Review authority as a portfolio. Measure grants by agent, unused scopes, denied chains, privilege escalation, approval frequency, stale agent releases and actions lacking complete principal evidence. Tie access review to agent ownership and deployment inventory. When retiring an agent, revoke credentials and grants, remove catalog visibility and retain compact historical attribution. The runtime should fail closed if the identity service cannot verify a consequential chain.
Key takeaways
- Keep initiator, agent and executor as distinct principals even when they share infrastructure.
- Prefer explicit delegation evidence over accidental impersonation through a user token.
- Give each agent a governed identity tied to owner, release, tools and maximum authority.
- Issue a new audience-bound credential at every protected resource and keep tokens out of model context.
- Authorize the complete chain and exact object, then preserve a reconstructable result record.
Frequently asked questions
Is the agent identity the same as its workload identity?
Not necessarily. The workload identity authenticates the running software; the agent identity names the governed configuration and role selecting actions. One workload can host several agents, but requests must carry a protected agent identifier and release that policy can verify.
Can an agent use the user's access token?
Avoid direct pass-through. Obtain a token for the specific resource through an approved delegation flow, preserving actor context where possible. Direct reuse expands audience and makes the agent invisible to the downstream service and audit trail.
Who is accountable when an agent makes a mistake?
Organizational accountability depends on governance and law, but the technical record should identify the requester, system owner, agent release, policy, approver and executor. Clear evidence enables the organization to determine whether failure arose from intent, configuration, authorization, model behavior or execution.
Conclusion
AI agent delegated authority is trustworthy when identity survives automation.
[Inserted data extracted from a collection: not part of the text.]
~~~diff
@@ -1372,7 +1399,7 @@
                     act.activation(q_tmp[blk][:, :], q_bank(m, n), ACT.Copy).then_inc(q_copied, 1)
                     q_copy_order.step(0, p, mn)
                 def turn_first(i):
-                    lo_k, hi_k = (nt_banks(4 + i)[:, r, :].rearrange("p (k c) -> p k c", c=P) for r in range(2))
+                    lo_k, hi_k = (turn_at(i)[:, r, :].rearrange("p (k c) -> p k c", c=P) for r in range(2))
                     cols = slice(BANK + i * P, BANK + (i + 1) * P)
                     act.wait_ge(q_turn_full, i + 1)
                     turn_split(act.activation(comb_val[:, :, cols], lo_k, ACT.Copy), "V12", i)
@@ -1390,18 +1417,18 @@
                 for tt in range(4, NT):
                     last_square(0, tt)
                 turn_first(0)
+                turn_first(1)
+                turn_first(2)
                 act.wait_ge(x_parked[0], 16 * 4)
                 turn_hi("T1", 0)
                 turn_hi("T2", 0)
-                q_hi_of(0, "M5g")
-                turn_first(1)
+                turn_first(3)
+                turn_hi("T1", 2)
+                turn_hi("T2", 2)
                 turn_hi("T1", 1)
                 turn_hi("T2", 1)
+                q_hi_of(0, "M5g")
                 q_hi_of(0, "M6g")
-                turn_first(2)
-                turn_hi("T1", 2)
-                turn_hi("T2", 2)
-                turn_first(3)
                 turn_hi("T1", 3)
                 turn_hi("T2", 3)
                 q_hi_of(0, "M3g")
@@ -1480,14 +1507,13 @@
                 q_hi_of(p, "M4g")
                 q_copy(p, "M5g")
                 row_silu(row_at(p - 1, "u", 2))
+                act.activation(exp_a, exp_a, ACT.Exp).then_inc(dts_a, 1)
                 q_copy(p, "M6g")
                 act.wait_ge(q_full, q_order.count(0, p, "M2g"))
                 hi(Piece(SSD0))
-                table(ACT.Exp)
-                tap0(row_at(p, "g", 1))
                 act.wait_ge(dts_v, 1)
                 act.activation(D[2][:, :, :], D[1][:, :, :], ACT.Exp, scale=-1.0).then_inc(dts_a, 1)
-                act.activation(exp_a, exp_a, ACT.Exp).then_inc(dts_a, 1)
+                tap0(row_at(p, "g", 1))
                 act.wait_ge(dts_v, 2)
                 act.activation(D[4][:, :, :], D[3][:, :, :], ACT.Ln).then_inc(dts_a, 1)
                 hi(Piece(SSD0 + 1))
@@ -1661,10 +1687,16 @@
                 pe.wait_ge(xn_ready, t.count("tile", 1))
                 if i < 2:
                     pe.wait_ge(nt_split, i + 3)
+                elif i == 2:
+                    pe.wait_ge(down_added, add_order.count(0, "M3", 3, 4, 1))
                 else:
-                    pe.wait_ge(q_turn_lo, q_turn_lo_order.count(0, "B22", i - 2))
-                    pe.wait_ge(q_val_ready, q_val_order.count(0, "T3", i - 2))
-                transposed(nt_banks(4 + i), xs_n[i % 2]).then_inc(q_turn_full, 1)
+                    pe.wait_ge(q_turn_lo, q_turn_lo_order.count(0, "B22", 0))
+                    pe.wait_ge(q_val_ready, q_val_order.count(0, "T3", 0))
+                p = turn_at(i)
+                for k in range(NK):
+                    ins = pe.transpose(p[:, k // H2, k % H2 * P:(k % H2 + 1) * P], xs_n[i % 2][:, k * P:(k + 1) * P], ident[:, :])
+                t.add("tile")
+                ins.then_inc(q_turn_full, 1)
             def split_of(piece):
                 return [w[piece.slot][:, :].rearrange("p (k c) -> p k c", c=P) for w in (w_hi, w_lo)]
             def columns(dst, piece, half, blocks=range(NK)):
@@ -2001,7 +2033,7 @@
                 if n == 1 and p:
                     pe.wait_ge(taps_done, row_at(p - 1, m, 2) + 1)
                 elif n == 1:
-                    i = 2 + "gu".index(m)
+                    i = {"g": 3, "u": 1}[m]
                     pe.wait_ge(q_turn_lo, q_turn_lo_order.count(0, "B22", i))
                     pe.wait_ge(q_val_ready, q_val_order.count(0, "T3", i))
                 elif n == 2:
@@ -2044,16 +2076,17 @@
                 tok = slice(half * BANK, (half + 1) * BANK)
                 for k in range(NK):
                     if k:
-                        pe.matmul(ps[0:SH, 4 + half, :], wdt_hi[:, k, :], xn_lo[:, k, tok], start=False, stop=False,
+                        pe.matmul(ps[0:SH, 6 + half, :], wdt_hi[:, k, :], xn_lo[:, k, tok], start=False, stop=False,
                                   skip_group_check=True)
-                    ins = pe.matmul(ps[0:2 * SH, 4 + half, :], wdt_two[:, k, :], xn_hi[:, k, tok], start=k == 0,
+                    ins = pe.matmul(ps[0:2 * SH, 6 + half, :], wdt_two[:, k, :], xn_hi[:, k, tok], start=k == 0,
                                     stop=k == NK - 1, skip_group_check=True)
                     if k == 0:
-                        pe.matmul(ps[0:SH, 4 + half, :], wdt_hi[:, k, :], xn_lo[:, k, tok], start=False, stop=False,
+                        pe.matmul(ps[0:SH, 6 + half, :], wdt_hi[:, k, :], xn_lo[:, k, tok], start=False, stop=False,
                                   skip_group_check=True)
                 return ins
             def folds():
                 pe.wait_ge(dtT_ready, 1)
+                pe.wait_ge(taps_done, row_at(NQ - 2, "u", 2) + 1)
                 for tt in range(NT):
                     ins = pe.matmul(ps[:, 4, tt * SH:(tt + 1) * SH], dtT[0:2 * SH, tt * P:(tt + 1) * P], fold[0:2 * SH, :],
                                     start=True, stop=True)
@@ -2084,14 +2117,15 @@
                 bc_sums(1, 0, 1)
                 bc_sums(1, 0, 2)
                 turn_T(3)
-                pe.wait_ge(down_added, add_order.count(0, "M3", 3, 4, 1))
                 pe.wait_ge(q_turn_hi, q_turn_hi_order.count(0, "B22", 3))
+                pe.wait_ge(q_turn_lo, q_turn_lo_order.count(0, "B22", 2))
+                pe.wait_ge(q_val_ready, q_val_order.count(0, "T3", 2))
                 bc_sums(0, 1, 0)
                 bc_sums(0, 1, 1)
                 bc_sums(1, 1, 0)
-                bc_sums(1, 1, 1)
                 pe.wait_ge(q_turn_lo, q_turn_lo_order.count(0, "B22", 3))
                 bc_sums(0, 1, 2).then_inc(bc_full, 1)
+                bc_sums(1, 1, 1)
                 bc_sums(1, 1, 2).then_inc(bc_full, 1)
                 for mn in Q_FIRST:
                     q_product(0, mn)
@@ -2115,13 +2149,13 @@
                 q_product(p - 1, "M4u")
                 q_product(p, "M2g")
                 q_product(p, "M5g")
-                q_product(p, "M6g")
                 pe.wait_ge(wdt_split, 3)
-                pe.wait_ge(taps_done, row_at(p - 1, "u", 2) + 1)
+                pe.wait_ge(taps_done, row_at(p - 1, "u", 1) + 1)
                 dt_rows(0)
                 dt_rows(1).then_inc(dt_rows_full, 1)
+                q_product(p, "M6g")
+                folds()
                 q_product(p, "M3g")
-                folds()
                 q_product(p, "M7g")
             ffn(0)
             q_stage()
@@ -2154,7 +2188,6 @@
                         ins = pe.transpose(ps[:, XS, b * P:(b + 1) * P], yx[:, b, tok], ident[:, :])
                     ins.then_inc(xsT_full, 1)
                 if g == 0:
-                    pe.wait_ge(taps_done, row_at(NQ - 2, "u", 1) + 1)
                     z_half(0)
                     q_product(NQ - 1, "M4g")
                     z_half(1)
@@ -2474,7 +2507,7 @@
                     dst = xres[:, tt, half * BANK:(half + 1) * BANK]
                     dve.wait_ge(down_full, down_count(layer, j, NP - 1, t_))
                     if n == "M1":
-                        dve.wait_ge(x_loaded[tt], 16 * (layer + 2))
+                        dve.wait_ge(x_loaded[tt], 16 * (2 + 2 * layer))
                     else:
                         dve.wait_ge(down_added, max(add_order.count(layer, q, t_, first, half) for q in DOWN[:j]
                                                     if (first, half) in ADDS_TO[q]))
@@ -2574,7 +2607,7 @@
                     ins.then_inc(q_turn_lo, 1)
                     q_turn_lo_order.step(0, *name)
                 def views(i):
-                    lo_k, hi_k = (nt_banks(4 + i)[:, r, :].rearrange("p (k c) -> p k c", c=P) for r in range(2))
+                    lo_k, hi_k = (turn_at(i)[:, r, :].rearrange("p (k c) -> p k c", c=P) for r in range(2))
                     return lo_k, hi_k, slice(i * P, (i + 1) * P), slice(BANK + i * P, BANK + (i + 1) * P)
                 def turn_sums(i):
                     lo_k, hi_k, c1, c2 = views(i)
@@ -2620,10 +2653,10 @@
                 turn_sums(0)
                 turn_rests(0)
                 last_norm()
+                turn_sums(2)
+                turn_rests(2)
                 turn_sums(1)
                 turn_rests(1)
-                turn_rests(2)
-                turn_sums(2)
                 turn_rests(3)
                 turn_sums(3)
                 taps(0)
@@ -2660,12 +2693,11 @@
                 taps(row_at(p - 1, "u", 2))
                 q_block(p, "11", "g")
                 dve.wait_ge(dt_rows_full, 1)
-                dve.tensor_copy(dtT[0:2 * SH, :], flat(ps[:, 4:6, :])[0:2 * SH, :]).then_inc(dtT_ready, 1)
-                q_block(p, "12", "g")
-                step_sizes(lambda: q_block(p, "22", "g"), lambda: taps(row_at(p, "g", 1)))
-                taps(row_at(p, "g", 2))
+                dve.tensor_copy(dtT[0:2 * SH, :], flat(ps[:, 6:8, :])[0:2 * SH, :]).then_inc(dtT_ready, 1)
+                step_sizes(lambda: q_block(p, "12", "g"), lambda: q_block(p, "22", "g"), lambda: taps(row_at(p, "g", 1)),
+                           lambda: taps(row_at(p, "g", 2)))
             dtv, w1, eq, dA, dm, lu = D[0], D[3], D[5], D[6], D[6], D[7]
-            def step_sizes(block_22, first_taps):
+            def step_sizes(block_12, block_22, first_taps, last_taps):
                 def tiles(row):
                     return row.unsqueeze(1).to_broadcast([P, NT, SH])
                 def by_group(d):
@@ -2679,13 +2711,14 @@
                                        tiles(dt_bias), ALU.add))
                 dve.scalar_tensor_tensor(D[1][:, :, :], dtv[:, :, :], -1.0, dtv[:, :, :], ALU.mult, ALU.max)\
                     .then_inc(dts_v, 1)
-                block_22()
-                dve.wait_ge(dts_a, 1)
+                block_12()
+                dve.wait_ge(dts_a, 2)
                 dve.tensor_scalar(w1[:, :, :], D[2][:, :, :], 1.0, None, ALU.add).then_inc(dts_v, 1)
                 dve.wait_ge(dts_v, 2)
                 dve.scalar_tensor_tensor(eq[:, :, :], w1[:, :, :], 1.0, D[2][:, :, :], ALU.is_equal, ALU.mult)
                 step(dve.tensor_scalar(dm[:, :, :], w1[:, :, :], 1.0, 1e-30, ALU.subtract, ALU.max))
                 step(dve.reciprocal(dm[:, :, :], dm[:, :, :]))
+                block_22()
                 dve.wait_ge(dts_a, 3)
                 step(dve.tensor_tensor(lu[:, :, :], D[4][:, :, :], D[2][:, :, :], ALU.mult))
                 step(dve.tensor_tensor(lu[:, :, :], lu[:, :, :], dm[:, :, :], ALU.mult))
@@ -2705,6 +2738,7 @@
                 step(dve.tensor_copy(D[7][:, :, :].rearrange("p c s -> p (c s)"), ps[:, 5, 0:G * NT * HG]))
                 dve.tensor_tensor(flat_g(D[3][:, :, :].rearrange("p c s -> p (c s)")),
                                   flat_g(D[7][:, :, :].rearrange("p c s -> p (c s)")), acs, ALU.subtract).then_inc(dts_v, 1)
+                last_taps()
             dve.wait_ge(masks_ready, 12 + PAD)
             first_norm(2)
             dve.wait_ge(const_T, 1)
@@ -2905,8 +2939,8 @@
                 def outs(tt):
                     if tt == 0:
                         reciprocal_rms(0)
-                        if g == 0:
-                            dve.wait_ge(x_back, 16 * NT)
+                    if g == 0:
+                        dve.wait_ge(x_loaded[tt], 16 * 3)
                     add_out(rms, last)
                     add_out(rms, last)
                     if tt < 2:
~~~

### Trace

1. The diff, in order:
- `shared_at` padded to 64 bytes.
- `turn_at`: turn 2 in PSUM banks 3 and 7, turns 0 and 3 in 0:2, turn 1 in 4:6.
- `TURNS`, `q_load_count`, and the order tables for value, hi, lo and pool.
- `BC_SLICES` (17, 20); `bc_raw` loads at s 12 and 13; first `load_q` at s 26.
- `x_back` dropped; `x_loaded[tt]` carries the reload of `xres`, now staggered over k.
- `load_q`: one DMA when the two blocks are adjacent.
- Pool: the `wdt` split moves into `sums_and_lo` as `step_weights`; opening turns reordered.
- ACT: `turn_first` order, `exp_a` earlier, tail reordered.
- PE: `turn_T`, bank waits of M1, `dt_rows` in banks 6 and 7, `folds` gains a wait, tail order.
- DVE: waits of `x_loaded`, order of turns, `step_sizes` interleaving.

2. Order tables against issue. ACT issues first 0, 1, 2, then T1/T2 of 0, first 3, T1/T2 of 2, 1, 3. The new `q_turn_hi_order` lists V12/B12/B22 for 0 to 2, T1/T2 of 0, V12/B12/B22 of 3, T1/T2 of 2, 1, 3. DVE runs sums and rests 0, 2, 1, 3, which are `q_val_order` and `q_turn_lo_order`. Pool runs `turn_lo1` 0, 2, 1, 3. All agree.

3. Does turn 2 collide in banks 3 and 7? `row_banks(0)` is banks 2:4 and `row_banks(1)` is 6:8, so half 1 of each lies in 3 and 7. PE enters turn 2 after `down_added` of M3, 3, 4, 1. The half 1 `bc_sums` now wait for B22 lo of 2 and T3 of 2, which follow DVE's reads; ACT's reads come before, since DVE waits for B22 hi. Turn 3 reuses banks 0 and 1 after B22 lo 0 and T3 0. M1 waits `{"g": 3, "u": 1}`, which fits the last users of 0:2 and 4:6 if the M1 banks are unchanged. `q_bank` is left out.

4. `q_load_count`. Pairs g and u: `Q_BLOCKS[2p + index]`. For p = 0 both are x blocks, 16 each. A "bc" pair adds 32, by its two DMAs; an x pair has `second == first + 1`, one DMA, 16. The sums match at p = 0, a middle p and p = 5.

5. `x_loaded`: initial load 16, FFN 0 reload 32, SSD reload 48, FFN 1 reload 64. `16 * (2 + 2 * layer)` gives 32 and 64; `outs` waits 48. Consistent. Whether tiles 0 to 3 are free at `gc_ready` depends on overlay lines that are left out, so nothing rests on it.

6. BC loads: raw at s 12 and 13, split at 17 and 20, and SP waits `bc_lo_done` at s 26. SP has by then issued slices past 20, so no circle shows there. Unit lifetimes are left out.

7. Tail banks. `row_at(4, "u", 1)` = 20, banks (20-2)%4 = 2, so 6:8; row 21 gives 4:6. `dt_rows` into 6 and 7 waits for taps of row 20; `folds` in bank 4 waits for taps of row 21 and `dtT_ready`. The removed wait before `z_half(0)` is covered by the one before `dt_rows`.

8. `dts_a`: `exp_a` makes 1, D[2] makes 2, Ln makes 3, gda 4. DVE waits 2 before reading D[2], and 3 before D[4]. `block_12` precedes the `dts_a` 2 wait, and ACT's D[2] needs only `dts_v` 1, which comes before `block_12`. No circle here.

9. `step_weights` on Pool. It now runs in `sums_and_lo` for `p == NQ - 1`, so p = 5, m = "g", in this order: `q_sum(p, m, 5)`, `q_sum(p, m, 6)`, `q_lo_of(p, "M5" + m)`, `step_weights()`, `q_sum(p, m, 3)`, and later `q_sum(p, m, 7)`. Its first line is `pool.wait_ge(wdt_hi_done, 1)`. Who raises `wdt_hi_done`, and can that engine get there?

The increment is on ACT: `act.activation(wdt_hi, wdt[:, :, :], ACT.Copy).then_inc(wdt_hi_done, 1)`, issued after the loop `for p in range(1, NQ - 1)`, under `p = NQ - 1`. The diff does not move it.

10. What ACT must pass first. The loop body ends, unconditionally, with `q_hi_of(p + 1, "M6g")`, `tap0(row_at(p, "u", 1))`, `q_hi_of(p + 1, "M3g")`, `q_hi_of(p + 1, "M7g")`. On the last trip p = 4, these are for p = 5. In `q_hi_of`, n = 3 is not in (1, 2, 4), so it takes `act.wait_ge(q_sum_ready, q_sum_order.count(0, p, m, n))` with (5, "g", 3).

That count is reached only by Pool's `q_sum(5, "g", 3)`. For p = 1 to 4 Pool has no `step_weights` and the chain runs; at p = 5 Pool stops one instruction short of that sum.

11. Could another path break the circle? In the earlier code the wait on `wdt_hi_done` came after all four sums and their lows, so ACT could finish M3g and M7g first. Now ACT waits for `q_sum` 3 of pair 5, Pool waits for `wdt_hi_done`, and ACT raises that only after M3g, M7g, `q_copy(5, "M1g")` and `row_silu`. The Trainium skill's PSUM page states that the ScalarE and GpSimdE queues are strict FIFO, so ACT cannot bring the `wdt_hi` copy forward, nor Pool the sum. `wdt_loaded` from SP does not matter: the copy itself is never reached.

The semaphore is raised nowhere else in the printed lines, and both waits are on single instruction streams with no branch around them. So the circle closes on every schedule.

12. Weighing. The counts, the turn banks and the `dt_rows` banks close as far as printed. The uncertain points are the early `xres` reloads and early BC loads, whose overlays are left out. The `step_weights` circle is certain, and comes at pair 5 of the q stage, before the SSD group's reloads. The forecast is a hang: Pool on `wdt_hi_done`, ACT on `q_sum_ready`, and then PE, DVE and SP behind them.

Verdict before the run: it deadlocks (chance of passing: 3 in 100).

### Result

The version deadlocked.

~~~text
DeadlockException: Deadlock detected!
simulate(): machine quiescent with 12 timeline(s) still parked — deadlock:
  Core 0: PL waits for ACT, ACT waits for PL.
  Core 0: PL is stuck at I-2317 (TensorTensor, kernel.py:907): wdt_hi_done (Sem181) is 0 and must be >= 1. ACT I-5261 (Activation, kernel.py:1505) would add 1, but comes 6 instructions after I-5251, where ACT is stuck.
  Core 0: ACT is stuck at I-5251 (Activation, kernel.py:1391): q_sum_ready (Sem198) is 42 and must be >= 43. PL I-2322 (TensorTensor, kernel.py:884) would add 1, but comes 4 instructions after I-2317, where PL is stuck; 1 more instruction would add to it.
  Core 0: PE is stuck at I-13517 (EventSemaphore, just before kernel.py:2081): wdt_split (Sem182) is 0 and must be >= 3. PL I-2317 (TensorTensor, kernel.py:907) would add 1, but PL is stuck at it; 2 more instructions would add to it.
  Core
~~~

The user remains the originator, the agent remains the software actor choosing an action and the executor remains the resource owner committing it. Audience-bound credentials and resource policy connect those roles without giving any one token universal reach.
Test the architecture by selecting one production change and reconstructing the entire chain without reading a prompt transcript. If the evidence shows who asked, which agent release decided, what was approved, which credential reached which audience and what record changed, the design supports both control and useful delegation.